Extracted data entries:
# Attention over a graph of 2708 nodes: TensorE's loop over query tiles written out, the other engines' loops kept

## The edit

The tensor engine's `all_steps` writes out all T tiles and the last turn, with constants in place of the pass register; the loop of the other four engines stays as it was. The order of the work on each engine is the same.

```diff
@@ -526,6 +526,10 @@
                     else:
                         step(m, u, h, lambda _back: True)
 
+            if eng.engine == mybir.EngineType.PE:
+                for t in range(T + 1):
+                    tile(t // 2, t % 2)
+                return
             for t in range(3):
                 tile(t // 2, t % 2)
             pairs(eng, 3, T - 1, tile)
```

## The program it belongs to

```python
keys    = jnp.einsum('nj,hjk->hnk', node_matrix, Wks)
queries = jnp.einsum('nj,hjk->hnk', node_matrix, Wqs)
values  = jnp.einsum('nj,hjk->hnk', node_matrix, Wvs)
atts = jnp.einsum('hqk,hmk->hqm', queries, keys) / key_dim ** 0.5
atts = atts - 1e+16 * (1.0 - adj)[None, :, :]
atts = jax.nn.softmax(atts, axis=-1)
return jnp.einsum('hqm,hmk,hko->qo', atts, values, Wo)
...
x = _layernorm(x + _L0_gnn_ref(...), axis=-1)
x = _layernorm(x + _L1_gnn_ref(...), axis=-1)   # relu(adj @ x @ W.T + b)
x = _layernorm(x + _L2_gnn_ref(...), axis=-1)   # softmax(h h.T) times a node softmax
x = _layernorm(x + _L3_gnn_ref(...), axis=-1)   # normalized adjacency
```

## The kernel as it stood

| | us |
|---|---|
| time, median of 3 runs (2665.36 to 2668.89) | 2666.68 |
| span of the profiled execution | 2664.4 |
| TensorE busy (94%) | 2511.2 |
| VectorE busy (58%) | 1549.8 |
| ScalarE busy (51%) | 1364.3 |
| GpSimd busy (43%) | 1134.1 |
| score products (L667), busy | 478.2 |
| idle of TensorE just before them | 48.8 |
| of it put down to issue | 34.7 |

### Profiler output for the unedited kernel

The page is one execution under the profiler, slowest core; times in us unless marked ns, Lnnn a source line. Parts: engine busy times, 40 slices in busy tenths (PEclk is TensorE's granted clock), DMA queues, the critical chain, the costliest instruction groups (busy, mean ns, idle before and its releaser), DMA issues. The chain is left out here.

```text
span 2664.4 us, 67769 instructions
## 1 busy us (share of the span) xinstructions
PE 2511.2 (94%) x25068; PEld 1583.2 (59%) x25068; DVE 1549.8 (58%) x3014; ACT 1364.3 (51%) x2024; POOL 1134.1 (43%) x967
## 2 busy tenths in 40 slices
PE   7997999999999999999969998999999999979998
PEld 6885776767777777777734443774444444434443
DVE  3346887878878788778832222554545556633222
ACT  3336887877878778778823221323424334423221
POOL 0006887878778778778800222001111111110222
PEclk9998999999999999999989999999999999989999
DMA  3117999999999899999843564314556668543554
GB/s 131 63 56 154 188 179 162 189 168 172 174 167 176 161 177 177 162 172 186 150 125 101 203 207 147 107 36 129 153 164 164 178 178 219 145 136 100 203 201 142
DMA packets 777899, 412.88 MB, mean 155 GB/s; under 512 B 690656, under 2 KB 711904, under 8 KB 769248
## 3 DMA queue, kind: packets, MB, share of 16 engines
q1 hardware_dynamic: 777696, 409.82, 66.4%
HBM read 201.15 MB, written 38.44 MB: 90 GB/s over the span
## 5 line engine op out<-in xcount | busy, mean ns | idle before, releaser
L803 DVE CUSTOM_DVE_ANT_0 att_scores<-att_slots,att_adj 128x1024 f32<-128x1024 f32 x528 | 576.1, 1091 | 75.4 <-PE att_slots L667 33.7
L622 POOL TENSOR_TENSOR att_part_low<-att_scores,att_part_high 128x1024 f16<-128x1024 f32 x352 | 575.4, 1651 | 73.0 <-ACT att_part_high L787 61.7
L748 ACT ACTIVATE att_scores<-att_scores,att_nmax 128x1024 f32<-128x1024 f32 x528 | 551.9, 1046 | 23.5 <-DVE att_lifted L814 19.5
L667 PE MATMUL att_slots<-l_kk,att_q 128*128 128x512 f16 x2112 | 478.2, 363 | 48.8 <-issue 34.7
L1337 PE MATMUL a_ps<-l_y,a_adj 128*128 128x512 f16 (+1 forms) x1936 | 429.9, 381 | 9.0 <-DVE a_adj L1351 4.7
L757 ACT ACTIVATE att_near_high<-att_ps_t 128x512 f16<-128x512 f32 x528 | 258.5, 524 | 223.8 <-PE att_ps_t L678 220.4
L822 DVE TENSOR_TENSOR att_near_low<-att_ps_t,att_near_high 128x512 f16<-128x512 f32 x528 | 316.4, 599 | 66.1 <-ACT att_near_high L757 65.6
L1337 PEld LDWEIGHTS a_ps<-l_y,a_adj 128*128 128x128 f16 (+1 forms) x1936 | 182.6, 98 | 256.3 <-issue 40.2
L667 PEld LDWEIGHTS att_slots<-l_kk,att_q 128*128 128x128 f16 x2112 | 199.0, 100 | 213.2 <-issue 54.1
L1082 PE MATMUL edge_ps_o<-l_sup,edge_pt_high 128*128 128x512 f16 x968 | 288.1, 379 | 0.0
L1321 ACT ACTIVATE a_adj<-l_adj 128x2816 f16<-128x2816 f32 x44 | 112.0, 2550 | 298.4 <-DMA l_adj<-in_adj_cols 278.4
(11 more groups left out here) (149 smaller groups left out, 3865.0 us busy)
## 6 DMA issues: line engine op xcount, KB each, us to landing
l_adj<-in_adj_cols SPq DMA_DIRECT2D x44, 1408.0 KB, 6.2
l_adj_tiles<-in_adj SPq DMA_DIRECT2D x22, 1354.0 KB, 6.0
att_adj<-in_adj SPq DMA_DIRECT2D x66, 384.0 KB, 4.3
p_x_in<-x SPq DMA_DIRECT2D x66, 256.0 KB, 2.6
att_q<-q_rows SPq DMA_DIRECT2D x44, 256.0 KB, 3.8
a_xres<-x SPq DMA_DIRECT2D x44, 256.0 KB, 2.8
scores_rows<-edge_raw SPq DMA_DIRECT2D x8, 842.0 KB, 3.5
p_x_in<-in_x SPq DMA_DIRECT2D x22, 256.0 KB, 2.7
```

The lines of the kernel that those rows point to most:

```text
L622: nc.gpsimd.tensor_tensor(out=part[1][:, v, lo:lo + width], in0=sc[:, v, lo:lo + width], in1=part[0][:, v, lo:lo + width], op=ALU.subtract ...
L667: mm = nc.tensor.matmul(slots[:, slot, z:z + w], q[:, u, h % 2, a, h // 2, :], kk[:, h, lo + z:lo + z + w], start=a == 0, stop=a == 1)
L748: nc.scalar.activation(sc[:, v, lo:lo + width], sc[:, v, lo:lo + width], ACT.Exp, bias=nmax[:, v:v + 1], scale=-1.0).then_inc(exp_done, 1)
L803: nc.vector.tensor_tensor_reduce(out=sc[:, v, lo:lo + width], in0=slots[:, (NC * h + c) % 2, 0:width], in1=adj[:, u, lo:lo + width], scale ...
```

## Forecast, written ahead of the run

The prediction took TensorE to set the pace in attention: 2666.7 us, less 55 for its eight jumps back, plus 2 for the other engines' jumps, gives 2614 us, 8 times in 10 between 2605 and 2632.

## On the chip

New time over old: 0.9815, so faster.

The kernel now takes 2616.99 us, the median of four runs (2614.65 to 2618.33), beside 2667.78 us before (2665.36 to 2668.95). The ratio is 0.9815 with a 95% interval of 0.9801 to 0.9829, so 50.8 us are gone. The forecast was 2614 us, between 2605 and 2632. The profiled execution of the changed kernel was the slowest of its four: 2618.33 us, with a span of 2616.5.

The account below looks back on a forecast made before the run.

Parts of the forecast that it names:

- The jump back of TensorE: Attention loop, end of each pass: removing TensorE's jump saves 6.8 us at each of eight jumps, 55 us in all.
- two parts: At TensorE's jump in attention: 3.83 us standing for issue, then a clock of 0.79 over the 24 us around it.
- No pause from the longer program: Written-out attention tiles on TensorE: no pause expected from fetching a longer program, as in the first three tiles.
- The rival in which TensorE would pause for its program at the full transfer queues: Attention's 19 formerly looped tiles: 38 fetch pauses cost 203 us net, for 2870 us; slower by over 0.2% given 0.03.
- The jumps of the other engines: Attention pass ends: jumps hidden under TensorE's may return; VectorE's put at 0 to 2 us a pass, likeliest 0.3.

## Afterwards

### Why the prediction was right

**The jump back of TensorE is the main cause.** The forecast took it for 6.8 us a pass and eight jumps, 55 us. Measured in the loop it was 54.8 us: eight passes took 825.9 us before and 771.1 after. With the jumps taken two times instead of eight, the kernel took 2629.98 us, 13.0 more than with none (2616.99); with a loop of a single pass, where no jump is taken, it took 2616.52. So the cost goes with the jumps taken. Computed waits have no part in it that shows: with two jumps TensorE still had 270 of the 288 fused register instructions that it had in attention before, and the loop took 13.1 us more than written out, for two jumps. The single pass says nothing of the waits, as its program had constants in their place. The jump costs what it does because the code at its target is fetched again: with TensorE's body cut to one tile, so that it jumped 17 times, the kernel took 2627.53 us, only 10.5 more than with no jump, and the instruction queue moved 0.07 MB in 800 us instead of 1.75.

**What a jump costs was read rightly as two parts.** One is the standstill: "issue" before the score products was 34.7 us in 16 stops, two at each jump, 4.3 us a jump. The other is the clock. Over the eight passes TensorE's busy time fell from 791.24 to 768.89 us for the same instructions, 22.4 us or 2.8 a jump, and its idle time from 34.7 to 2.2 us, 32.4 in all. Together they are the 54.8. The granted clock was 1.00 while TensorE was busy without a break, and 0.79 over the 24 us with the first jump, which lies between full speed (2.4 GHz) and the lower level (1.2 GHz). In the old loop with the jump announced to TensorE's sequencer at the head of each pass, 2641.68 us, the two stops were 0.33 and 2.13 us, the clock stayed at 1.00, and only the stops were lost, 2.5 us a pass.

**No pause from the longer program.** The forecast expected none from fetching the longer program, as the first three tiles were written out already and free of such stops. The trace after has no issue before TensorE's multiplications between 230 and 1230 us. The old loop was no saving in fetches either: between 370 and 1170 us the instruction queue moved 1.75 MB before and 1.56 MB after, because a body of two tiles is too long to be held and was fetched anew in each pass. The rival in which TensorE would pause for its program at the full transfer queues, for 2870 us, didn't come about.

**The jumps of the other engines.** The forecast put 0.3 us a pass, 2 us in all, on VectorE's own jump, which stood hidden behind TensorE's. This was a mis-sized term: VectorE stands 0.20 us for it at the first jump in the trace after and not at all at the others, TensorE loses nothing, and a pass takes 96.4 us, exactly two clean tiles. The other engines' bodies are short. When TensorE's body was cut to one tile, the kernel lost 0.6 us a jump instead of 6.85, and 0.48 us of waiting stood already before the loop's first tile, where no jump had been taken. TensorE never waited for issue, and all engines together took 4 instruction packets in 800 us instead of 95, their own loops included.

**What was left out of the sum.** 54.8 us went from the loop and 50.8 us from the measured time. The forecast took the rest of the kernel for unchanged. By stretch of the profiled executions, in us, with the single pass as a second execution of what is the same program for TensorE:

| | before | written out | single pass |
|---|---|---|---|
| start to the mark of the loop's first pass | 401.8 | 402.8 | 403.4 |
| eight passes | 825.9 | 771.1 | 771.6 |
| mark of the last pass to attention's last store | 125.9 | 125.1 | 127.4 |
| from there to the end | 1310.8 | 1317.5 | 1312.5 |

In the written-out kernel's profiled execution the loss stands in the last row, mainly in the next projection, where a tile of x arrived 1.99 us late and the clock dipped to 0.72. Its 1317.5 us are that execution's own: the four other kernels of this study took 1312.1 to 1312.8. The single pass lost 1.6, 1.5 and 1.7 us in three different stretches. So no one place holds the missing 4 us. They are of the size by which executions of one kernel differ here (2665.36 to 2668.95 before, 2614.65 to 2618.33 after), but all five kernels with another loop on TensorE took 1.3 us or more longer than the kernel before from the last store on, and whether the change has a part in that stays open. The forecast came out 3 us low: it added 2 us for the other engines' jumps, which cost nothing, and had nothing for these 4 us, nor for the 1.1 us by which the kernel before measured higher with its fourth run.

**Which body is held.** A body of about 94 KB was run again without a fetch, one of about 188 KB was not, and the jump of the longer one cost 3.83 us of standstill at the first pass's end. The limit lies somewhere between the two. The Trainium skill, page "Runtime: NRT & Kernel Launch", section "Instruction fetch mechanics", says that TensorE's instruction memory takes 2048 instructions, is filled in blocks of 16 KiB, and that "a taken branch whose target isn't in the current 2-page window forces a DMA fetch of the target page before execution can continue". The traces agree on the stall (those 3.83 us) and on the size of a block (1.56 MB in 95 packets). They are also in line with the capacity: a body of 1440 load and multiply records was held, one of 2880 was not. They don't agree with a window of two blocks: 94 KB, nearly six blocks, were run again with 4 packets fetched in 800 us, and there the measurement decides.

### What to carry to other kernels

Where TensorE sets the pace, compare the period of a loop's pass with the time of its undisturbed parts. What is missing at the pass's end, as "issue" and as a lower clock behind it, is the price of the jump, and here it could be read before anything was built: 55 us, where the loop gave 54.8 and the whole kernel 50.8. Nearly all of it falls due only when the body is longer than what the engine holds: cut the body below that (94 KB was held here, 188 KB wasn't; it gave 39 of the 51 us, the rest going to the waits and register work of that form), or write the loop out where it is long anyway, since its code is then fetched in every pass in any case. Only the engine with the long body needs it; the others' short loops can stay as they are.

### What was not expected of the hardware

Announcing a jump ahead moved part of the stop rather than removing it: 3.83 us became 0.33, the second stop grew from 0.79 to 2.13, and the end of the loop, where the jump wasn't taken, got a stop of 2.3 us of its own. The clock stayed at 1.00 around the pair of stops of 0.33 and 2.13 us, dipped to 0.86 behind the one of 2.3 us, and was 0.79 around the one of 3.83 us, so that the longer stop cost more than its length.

...

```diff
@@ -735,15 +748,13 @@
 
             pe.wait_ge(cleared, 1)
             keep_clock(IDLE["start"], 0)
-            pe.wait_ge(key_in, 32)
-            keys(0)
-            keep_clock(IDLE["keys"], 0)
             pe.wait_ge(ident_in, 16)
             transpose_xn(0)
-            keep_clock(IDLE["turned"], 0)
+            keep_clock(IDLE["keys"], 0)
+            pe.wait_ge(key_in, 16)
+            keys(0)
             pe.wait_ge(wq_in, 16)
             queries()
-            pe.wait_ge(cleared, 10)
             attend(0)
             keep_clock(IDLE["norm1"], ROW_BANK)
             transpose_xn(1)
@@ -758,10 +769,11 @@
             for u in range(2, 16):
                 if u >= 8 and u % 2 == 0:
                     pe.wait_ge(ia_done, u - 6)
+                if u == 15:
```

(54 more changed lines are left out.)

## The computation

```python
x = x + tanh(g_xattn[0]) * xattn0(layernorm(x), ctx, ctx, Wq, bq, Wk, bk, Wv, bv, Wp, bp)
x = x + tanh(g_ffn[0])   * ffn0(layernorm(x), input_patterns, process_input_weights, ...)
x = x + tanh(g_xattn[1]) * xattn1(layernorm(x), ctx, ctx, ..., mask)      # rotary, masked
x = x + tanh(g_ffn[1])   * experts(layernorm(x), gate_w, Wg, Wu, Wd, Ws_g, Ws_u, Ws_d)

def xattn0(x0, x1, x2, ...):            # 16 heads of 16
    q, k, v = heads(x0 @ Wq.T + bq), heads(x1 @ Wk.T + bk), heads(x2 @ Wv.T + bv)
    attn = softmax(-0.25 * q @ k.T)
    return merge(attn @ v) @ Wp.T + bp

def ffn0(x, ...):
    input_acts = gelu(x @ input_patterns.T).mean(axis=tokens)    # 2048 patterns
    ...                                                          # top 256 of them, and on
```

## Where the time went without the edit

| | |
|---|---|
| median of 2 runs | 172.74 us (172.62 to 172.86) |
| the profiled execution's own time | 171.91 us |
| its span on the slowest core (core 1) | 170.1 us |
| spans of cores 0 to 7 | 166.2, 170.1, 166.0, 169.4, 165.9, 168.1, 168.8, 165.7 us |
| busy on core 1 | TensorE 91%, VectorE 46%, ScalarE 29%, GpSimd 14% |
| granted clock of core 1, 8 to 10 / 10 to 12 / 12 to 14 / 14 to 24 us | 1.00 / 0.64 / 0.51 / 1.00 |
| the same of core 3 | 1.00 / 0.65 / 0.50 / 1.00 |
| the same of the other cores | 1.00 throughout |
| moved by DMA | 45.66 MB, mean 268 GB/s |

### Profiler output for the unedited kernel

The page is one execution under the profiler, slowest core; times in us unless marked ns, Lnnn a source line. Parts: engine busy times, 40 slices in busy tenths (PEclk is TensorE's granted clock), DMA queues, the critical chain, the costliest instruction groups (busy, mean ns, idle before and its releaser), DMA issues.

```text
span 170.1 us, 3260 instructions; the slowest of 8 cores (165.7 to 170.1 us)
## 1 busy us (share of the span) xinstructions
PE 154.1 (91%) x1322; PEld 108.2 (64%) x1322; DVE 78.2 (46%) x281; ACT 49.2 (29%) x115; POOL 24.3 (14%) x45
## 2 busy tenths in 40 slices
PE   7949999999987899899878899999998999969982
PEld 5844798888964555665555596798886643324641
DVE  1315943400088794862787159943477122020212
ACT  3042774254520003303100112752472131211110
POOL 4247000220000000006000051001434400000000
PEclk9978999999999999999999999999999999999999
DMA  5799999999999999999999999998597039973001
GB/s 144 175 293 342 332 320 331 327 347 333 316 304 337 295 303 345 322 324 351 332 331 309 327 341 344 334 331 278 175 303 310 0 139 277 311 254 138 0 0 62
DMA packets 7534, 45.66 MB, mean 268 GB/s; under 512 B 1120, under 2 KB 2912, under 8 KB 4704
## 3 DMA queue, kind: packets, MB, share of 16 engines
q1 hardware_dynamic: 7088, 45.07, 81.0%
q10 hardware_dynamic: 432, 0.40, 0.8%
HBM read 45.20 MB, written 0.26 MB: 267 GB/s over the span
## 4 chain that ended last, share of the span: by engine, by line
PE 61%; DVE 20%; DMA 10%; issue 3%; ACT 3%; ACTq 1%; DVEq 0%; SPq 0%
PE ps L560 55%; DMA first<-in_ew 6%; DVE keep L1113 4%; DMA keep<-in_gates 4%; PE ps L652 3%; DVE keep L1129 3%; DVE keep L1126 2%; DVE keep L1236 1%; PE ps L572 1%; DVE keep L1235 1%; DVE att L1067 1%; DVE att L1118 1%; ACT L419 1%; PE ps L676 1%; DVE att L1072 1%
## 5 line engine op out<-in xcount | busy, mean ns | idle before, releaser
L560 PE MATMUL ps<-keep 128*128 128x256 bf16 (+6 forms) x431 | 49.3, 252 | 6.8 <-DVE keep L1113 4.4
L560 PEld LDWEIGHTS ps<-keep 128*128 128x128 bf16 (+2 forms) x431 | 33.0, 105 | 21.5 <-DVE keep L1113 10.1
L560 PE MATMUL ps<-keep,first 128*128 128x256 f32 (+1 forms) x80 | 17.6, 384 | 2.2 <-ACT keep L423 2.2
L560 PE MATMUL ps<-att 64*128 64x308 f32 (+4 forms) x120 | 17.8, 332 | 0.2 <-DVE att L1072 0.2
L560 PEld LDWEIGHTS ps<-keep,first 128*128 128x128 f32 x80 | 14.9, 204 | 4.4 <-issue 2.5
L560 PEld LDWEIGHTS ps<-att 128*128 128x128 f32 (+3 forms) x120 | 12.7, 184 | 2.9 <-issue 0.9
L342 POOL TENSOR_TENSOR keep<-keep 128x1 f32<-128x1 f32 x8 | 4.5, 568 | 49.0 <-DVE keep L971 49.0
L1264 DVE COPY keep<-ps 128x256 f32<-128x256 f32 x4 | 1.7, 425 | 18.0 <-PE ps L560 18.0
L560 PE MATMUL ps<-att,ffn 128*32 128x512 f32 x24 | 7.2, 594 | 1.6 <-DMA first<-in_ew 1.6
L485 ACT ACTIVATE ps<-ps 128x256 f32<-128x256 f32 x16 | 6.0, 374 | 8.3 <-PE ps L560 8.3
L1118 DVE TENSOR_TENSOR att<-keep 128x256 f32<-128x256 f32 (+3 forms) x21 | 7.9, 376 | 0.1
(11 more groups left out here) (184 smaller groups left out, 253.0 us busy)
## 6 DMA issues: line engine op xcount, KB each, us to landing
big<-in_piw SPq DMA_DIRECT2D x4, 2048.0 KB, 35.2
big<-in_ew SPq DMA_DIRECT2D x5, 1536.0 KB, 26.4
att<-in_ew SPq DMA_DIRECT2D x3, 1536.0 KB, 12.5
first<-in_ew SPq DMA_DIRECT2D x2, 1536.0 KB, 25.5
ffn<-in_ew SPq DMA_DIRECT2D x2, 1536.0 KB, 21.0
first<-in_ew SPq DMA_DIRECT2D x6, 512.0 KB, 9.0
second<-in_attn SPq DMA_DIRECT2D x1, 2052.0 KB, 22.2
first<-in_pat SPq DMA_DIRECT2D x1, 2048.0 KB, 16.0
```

▸ **Your instructions**:
If a line in the records has the word "them", copy that line.

▸ **Solution to the problem**:
| idle of TensorE just before them | 48.8 |
    ...                                                          # top 256 of them, and on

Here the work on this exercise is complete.